---
title: "Voice notes as AI context: use cases for Signal Recorder SR-7"
source: https://signalrecorder.app/docs/use-cases
---

# Voice notes as AI context: use cases for Signal Recorder SR-7

## From voice to a searchable archive

The simplest use of Signal Recorder SR-7 is also the one that pays off most: record freely and let the app do the rest. Each recording is transcribed on your device and, with Apple Intelligence, gets a title and a one-sentence summary. Over weeks and months that adds up to an archive of what you were thinking, searchable by every word.

### A daily voice journal

Record a few minutes at the end of each day. Don't worry about structure; just talk. SR-7 transcribes it, writes a title such as "Sprint retrospective thoughts and hiring update" and a summary, and adds it to your library. Weeks later, search for "hiring" or "sprint" and find what you said.
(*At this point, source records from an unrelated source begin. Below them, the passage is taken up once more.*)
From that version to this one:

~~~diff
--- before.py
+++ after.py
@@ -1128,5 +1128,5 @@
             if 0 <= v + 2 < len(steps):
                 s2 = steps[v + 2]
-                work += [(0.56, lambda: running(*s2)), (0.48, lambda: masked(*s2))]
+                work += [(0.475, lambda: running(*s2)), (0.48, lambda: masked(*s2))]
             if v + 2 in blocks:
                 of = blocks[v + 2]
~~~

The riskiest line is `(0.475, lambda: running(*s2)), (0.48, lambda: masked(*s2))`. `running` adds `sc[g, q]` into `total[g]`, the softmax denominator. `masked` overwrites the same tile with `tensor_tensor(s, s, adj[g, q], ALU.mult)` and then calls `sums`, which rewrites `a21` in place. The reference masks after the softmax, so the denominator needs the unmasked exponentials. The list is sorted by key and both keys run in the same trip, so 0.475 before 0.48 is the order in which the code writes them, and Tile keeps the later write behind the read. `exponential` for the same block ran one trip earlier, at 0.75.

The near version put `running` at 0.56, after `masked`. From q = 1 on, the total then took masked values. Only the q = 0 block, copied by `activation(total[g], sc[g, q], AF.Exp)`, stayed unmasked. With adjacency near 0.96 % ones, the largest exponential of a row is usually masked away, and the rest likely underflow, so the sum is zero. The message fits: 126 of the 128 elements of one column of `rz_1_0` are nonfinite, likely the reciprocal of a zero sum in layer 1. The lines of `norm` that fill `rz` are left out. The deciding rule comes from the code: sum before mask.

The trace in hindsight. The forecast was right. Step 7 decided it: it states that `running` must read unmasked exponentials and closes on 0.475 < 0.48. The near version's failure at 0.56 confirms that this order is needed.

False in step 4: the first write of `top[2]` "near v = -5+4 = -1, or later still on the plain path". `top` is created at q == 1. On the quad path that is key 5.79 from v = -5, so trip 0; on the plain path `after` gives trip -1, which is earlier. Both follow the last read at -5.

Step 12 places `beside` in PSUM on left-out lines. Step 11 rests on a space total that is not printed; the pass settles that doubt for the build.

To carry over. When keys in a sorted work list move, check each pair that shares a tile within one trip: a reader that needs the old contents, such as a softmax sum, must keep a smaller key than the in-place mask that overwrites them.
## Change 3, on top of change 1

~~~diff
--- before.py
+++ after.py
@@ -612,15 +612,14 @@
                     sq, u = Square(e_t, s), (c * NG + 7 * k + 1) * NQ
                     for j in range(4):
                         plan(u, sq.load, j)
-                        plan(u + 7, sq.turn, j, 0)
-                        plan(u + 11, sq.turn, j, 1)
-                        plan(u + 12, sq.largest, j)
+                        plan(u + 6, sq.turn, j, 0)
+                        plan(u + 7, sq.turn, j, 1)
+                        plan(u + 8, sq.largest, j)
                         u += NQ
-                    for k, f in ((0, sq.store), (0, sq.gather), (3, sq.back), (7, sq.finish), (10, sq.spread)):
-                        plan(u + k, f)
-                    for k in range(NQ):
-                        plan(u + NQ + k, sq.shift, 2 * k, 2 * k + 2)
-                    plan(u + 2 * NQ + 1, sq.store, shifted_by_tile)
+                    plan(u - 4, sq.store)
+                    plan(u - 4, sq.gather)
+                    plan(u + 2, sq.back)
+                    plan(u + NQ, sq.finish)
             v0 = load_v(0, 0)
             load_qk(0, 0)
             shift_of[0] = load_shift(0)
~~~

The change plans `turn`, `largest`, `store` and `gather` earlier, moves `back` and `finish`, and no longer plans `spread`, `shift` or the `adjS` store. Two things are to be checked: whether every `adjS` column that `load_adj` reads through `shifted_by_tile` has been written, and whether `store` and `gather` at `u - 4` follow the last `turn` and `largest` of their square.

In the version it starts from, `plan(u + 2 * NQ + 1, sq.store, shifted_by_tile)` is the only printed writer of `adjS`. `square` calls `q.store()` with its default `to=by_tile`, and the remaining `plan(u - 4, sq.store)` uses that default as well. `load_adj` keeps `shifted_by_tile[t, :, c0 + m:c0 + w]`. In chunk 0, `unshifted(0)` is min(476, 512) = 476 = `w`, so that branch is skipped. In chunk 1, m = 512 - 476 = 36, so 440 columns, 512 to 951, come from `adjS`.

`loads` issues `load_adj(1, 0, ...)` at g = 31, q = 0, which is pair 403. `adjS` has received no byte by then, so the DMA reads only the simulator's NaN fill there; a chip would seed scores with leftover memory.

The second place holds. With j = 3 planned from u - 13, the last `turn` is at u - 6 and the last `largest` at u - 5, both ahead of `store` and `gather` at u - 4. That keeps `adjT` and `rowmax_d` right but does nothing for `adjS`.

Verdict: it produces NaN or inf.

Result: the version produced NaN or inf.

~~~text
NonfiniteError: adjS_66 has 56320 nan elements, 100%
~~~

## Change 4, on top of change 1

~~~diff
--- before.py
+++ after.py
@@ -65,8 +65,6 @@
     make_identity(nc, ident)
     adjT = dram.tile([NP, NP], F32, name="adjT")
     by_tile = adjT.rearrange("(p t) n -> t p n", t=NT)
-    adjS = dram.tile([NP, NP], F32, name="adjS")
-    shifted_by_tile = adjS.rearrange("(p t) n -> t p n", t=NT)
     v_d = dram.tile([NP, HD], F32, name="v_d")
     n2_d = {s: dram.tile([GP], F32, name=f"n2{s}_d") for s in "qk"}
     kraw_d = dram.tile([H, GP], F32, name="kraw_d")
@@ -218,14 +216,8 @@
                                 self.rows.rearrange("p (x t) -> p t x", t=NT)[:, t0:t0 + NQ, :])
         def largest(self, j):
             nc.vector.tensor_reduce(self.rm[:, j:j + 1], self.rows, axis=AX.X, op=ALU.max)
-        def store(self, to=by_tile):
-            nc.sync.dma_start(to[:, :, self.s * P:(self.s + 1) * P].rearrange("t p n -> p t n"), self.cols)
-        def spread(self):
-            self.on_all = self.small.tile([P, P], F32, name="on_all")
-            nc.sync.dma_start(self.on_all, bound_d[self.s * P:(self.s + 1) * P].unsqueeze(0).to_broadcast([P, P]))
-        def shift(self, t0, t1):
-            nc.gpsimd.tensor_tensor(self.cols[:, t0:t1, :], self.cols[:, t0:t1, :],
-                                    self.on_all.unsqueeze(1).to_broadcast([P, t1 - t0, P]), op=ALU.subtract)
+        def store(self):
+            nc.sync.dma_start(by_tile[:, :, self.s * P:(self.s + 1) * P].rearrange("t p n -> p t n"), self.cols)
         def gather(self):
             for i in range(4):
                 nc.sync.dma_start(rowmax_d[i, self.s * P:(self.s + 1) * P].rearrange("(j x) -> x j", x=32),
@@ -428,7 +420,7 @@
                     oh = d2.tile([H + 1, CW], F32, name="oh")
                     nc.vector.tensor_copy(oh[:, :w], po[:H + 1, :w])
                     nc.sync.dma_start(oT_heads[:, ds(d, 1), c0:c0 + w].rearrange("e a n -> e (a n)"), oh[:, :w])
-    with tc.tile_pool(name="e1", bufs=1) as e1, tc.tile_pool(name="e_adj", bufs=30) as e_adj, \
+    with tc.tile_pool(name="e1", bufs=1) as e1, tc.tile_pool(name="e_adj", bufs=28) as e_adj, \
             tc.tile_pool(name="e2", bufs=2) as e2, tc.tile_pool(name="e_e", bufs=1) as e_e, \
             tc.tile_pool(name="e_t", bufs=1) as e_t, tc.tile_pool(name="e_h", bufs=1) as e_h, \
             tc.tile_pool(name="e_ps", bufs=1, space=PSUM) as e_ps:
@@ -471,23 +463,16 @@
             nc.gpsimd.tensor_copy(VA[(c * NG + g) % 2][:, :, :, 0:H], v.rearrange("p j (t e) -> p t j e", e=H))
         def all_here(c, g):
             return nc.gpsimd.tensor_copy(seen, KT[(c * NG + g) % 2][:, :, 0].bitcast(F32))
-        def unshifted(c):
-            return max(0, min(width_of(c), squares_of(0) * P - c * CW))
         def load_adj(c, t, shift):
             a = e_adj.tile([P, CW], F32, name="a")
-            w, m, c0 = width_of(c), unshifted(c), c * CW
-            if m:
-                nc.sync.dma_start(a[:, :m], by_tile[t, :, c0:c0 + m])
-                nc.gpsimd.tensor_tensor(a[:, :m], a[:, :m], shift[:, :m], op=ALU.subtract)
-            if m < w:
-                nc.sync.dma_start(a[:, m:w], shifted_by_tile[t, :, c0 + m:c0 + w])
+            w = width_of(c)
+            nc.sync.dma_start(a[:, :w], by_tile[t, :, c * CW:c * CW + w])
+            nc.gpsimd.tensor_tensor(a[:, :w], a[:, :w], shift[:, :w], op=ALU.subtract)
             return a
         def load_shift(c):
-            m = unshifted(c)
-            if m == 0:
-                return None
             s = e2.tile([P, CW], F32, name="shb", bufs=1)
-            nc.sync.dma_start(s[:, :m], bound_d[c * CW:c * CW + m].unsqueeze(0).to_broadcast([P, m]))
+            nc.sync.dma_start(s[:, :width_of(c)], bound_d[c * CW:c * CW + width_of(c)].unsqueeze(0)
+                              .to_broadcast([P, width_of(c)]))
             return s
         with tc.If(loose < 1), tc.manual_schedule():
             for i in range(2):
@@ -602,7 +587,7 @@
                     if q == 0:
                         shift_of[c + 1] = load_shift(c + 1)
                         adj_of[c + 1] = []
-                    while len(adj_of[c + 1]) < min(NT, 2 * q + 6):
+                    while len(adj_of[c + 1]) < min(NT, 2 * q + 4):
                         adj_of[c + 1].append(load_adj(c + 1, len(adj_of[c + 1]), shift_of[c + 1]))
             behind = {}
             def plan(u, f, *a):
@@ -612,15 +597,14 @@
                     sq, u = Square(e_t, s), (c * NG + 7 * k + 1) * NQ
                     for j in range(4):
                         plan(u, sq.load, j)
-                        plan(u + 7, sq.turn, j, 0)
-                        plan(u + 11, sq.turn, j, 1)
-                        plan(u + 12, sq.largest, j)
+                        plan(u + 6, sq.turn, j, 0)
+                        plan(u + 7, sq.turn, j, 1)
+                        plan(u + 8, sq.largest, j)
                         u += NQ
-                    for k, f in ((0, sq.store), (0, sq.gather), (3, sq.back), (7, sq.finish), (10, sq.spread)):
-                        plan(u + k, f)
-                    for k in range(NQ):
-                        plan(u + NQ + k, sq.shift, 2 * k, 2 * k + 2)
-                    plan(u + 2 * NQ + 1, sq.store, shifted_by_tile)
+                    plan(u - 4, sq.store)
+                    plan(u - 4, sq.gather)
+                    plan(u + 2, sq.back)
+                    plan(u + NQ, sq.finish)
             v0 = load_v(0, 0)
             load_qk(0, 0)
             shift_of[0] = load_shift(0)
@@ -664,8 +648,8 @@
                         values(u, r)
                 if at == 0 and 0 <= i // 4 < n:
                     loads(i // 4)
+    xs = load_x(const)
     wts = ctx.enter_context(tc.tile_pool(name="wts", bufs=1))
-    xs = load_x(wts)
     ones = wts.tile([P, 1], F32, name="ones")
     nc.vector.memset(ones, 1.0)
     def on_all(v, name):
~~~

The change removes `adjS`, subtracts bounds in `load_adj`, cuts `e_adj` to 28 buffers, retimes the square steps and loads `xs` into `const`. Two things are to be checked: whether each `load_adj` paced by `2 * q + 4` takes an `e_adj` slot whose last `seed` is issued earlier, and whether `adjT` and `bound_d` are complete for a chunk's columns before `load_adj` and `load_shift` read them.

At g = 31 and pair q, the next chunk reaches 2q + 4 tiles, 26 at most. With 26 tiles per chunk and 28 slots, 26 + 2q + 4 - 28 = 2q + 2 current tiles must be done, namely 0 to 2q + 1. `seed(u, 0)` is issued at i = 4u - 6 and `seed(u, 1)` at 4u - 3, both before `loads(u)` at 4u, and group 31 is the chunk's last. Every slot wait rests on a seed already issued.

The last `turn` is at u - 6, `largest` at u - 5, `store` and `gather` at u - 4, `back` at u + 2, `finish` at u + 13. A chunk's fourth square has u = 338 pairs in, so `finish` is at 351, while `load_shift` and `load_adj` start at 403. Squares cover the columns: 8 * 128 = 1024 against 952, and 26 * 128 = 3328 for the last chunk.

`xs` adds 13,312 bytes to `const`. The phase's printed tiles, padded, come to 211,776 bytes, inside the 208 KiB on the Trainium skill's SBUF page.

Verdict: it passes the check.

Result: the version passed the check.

### Your recap after a meeting or an interview

SR-7 records your own voice; it does not join calls or label speakers. The habit that works is a recap: walk out of the meeting or put down the phone, and say what was decided, what is open and what you think. The transcript becomes your searchable record, and the summary gives you the gist without listening again.

For research, group the debriefs in a project. After the fifth or sixth, search across all of them for the pattern.

### Thinking out loud

Some ideas only take shape when you say them. Talk a problem through on a walk, and the transcript is waiting when you sit down. With iCloud sync switched on, a recording made on your iPhone shows up on your Mac, transcribed.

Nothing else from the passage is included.